Research
My research interests span Low Earth Orbit (LEO) satellites Precise Orbit Determination (POD), and computational navigation systems. I specialize in developing algorithms for GNSS-based atmospheric sensing, automated satellite data processing, and intelligent positioning systems. My work bridges theoretical research with practical implementations, contributing to advances in navigation systems. Currently, I focus on solving real-world challenges in autonomous navigation, and machine learning applications.
An Algorithm for Estimating Thermospheric Density Using LEO Dual-Frequency GNSS Receivers: Design, Uncertainty Analysis, and Validation
38th International Technical Meeting of the Satellite Division of The Institute of Navigation (ION GNSS+ 2025)

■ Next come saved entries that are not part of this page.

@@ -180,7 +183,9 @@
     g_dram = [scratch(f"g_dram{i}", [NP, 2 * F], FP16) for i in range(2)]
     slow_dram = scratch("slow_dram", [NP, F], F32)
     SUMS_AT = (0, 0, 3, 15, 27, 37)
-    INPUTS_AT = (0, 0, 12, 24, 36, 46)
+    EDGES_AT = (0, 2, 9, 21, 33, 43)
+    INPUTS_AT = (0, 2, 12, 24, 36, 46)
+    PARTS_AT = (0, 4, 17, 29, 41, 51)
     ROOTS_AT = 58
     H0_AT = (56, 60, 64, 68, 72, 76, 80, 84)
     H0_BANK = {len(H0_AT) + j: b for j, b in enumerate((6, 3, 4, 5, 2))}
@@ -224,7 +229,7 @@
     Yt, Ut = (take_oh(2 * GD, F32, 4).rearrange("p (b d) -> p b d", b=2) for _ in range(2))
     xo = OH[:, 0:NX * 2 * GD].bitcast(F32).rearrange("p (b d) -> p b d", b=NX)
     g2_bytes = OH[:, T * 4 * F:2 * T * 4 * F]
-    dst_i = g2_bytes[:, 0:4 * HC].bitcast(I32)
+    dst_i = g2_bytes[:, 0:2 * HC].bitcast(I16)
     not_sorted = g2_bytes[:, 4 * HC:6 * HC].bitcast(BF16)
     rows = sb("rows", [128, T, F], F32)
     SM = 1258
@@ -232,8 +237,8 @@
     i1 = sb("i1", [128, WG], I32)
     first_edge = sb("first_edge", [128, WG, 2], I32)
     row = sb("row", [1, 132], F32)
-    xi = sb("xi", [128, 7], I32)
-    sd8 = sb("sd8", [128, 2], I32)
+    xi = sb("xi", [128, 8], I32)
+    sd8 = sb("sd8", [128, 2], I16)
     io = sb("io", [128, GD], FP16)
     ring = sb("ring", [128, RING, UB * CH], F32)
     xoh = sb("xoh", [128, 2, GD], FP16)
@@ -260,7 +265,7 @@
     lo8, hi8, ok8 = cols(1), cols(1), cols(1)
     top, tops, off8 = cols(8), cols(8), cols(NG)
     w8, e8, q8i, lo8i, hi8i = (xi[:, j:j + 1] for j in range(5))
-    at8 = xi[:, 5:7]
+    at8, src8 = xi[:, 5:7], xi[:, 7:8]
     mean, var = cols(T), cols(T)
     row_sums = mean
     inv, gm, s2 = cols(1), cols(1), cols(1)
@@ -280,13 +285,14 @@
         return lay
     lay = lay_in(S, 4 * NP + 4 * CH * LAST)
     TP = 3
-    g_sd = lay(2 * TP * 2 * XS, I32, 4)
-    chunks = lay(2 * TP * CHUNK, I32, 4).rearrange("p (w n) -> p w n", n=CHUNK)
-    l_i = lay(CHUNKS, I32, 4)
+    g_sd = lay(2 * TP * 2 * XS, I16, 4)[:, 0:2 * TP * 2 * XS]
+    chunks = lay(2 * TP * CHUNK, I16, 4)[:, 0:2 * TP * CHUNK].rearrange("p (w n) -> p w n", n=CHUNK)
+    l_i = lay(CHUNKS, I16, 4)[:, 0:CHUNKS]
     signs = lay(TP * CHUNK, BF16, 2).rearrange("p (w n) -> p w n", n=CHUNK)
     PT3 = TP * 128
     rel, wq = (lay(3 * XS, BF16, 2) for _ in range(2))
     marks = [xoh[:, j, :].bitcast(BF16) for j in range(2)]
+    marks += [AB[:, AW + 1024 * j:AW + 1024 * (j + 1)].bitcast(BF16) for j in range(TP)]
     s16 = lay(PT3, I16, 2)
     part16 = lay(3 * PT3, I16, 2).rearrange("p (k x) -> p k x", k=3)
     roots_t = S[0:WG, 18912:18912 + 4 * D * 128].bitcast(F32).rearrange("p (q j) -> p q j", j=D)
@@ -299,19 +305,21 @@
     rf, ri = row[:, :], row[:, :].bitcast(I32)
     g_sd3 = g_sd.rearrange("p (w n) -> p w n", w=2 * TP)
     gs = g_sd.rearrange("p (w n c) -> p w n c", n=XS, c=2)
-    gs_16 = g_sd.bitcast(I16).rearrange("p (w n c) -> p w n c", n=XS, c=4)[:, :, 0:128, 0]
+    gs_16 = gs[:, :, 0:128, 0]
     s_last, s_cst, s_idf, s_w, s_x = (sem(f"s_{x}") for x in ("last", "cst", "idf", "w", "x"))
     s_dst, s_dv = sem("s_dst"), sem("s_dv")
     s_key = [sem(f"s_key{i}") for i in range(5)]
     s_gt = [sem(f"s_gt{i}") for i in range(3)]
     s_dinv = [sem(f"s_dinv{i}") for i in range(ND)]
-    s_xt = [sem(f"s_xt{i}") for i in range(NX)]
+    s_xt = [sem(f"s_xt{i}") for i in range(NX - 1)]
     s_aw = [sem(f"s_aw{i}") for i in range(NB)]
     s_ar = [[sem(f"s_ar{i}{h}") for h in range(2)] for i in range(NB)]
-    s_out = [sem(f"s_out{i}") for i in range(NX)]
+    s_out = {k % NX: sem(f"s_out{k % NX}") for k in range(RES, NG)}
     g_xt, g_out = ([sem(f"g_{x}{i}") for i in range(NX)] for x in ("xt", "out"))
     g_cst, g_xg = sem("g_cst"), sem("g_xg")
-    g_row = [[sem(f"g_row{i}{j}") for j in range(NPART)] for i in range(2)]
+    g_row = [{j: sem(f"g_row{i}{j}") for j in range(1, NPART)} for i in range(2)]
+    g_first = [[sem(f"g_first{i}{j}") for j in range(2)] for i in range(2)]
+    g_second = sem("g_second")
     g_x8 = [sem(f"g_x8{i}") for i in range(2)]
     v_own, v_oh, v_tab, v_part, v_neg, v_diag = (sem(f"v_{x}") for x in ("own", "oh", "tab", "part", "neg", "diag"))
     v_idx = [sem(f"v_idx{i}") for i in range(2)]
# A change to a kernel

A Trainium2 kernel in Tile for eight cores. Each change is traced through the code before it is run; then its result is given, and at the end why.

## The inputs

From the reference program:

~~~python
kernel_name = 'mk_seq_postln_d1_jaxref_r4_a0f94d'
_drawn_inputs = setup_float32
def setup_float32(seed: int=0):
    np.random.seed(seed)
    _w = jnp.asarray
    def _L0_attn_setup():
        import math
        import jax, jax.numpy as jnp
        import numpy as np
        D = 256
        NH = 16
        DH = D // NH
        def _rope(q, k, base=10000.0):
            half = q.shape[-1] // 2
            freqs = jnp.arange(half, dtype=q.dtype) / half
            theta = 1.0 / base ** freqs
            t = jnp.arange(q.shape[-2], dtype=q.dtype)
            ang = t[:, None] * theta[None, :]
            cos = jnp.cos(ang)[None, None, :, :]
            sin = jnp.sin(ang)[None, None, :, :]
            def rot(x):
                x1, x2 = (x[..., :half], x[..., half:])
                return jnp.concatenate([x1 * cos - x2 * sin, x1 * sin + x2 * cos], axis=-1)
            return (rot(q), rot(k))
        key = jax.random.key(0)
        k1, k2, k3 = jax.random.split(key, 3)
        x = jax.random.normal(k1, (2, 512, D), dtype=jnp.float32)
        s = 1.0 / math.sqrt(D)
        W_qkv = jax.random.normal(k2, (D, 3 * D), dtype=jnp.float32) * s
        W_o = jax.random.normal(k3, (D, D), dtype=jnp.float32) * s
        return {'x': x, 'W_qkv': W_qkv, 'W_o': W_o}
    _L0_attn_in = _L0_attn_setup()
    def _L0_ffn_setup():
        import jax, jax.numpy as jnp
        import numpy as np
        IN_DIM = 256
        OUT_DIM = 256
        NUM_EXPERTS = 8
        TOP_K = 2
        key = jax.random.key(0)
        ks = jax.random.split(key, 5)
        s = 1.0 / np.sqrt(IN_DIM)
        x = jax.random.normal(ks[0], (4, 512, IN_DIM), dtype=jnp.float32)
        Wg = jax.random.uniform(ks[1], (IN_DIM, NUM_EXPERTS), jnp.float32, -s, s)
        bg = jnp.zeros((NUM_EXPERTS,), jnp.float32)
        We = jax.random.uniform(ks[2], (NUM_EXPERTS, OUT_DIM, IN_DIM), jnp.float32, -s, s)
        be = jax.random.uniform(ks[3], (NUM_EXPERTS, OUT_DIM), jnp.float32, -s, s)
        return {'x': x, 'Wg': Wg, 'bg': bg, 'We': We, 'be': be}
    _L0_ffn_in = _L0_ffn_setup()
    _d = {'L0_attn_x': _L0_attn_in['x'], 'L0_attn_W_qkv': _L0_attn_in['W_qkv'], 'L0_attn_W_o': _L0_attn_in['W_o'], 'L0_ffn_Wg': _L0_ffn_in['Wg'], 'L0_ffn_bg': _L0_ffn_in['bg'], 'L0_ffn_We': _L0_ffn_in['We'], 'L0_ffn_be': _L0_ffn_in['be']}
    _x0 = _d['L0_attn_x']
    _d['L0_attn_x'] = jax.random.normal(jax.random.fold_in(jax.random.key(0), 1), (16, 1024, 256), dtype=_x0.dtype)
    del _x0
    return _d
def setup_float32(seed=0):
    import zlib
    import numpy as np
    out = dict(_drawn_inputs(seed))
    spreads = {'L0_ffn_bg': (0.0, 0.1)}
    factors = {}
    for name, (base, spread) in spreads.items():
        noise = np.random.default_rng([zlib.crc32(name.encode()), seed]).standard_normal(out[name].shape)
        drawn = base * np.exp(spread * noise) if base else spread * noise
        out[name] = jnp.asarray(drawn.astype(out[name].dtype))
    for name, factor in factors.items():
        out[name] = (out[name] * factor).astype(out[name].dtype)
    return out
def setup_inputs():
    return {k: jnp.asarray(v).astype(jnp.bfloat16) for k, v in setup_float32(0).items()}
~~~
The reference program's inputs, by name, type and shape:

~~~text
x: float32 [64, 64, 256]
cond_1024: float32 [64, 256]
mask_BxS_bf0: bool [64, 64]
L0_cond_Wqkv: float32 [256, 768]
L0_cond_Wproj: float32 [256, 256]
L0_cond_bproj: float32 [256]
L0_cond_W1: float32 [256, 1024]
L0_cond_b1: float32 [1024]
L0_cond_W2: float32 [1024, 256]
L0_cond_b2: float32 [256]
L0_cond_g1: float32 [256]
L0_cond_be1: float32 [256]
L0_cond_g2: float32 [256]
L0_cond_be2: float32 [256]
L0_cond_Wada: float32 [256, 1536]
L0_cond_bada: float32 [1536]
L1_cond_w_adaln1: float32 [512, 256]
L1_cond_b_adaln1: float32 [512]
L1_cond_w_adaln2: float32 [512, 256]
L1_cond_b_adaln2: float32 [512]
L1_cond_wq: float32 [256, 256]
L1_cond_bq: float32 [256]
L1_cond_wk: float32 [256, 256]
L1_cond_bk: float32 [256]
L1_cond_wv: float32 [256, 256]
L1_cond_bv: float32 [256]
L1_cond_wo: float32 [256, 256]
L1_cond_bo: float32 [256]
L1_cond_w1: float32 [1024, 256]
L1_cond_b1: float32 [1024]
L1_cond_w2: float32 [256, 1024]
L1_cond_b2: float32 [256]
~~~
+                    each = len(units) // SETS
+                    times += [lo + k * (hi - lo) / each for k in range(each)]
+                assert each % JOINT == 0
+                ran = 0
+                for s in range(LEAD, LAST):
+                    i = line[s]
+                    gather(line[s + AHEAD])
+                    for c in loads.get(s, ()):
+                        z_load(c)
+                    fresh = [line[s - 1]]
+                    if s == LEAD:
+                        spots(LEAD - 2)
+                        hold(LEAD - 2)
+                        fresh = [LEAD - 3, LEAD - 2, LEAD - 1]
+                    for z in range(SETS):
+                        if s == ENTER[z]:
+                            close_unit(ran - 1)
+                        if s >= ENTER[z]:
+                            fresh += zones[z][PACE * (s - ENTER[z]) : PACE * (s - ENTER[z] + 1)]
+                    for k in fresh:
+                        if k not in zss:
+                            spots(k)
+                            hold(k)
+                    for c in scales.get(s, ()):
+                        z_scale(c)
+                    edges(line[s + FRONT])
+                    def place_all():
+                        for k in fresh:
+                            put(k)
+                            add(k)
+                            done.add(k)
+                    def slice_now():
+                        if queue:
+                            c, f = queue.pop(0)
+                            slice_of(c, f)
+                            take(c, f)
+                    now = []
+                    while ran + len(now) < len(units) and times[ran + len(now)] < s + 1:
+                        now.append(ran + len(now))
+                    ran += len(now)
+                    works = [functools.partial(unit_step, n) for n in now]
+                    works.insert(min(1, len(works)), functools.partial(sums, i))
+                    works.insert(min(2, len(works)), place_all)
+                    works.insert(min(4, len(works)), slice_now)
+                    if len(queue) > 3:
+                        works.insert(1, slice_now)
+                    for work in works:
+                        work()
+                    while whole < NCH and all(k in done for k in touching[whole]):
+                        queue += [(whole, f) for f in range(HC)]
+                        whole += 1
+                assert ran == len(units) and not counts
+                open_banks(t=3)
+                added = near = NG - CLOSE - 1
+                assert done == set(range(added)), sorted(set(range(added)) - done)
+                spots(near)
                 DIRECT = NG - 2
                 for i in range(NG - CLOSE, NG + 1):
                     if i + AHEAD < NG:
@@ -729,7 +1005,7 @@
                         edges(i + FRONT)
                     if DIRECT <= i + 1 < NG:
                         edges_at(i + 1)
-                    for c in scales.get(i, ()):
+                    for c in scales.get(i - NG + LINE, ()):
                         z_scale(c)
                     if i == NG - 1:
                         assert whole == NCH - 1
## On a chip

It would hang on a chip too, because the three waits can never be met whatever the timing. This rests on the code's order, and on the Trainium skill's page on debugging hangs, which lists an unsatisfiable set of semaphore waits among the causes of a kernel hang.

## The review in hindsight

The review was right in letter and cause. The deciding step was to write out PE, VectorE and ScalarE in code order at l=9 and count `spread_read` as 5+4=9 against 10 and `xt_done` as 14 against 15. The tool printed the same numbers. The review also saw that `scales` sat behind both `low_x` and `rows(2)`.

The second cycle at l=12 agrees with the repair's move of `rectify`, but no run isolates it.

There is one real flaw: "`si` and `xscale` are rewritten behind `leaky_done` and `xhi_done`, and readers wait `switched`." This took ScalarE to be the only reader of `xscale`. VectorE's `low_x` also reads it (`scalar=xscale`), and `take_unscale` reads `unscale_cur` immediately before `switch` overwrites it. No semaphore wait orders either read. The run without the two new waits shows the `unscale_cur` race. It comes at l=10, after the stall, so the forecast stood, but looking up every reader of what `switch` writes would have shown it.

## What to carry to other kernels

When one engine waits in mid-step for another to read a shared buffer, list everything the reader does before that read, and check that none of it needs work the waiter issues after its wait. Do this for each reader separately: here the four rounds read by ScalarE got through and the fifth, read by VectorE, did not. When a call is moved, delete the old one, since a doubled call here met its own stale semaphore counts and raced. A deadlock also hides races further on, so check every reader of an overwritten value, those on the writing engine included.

Developed and validated a novel algorithm for estimating thermospheric density using dual-frequency GNSS receivers on Low Earth Orbit (LEO) satellites. The algorithm addresses challenges in satellite drag modeling by extracting along-track total acceleration from precise orbit determination, computing air-drag acceleration, and introducing separate drag coefficients for satellite main body and solar panels. Demonstrated successful validation using COSMIC-2 satellites with comparison against the Coupled Thermosphere Ionosphere Plasmasphere Electrodynamics (CTIPe) model during geomagnetic storm conditions in February 2022.
Indoor Navigation with AR using Visual-Based Localization and RSSI
Combined Visual-Based Localization with Received Signal Strength Indicator for an Indoor Navigation Application. Explored Bayesian Filters for Sensor Fusion. Incorporated multiuser experience where an indoor space is scanned for its visual & RSSI landmarks, and this data is stored in Firebase and it's retrievable for all other users within the same space for navigation.